Look through the entries and report how many lines include the word "still". Give the number alone.

Records from a dataset
________________________________________

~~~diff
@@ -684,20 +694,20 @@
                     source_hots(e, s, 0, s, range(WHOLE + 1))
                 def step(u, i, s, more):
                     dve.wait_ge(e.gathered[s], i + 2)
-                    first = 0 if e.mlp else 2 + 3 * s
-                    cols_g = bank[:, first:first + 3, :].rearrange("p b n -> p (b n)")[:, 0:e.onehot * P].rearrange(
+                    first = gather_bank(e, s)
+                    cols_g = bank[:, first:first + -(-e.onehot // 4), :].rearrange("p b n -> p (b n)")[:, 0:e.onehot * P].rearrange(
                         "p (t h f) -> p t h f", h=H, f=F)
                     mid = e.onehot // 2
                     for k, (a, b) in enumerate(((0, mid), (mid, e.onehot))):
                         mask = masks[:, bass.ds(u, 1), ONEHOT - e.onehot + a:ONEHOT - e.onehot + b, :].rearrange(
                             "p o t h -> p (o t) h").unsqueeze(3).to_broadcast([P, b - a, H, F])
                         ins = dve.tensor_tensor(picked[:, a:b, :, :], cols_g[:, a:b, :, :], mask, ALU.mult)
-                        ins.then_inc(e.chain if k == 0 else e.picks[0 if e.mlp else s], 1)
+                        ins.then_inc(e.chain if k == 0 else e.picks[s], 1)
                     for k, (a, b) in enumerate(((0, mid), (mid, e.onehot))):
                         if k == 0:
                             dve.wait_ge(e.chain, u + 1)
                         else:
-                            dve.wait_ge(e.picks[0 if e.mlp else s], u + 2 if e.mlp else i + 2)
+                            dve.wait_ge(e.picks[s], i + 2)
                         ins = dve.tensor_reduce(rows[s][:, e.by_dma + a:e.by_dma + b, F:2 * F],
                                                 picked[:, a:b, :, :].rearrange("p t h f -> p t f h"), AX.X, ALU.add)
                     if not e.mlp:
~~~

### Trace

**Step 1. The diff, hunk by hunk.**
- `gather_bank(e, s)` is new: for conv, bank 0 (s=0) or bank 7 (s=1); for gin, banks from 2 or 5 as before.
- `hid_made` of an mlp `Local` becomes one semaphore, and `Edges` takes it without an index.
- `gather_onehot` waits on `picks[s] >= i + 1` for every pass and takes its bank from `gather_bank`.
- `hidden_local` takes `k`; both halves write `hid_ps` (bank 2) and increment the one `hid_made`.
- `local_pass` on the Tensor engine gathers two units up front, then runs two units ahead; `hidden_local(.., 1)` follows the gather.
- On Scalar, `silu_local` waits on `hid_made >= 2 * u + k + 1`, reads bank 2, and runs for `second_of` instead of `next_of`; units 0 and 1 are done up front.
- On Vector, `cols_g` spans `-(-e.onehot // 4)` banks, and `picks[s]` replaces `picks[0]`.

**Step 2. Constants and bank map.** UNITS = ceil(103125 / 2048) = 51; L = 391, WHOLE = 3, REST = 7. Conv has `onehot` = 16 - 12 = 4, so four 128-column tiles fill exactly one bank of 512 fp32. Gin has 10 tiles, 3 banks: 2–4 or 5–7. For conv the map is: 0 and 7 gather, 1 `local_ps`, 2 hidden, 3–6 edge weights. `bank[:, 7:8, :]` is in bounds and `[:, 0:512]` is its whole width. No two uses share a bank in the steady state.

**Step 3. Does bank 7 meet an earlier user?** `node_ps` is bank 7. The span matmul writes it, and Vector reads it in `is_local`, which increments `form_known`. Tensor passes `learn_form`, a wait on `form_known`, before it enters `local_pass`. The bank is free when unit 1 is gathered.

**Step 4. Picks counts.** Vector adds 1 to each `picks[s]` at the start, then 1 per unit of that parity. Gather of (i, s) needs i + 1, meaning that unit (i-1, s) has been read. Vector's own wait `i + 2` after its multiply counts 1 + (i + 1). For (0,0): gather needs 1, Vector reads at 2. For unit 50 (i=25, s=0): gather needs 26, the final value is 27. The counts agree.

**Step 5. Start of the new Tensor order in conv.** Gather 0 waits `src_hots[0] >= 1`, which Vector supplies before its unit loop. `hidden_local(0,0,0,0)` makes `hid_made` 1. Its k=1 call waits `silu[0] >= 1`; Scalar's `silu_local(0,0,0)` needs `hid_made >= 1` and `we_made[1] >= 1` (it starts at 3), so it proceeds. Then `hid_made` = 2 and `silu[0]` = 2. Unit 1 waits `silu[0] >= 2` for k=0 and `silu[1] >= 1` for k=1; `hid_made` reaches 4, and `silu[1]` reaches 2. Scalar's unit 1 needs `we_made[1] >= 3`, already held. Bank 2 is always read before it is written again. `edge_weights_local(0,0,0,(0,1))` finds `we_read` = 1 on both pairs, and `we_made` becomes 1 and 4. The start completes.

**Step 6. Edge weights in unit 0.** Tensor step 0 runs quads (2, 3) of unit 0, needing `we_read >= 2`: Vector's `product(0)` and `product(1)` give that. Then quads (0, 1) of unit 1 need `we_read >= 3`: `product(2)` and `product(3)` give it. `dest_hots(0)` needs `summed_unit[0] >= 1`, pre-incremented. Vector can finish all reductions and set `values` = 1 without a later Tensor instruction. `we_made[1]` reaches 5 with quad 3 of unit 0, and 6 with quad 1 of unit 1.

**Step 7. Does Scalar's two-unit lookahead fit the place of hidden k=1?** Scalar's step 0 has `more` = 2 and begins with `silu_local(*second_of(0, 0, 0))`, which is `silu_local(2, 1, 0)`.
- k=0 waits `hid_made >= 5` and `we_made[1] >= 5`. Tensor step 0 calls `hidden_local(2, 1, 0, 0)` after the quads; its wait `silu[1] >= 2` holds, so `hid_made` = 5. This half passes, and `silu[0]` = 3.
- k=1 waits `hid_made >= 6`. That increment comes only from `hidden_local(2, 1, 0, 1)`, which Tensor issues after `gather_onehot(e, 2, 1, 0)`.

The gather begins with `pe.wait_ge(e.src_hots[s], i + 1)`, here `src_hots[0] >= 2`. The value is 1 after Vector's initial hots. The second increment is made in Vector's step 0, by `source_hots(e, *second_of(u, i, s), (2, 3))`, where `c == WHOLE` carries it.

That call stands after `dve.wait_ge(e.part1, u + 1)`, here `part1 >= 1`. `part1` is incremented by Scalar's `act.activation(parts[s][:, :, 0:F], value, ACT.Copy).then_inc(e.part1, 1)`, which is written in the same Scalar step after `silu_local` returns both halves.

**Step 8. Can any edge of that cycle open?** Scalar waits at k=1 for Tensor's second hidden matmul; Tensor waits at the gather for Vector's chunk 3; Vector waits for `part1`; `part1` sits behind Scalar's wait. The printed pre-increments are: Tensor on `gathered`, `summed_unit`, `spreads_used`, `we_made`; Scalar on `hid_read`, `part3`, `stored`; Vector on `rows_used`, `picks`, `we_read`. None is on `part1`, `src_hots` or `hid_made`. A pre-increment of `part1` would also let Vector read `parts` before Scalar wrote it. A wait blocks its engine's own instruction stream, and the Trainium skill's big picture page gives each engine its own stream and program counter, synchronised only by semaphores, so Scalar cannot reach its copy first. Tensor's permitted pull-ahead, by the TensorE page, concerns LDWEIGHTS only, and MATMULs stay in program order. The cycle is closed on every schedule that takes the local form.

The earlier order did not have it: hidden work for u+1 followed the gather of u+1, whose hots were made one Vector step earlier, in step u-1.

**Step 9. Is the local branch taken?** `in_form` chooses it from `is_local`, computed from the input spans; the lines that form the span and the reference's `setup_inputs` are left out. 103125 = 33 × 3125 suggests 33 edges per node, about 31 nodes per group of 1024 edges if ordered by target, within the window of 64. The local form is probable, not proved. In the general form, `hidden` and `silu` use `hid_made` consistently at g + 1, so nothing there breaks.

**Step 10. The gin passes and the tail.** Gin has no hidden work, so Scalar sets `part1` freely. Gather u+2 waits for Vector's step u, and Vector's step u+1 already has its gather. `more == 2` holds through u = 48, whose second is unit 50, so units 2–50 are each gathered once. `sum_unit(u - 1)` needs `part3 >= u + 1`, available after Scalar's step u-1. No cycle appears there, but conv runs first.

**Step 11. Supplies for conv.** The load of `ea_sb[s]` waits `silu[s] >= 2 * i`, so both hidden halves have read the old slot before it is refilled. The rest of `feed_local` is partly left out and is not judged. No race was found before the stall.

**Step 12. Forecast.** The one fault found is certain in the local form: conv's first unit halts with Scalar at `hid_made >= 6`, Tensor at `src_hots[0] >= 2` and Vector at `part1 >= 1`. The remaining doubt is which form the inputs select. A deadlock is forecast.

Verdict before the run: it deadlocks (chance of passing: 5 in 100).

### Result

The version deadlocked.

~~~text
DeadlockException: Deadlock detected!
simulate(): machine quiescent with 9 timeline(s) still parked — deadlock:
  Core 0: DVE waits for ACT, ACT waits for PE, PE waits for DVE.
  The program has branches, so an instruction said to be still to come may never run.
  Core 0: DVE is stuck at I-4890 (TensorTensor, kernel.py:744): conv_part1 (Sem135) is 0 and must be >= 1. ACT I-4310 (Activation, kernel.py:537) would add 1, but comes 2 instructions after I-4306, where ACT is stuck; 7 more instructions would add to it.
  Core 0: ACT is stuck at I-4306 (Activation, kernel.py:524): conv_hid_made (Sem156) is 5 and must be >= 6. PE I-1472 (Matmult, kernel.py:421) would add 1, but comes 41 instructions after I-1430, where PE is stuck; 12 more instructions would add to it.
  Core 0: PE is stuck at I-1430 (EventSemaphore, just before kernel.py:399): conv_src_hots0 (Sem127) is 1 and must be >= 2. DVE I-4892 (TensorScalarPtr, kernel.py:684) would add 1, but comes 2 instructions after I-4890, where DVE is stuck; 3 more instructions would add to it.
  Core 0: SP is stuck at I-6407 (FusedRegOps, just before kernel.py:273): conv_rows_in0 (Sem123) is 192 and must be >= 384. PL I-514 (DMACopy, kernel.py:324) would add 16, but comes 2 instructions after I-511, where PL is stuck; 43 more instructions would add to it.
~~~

________________________________________

◆ **Response area**
2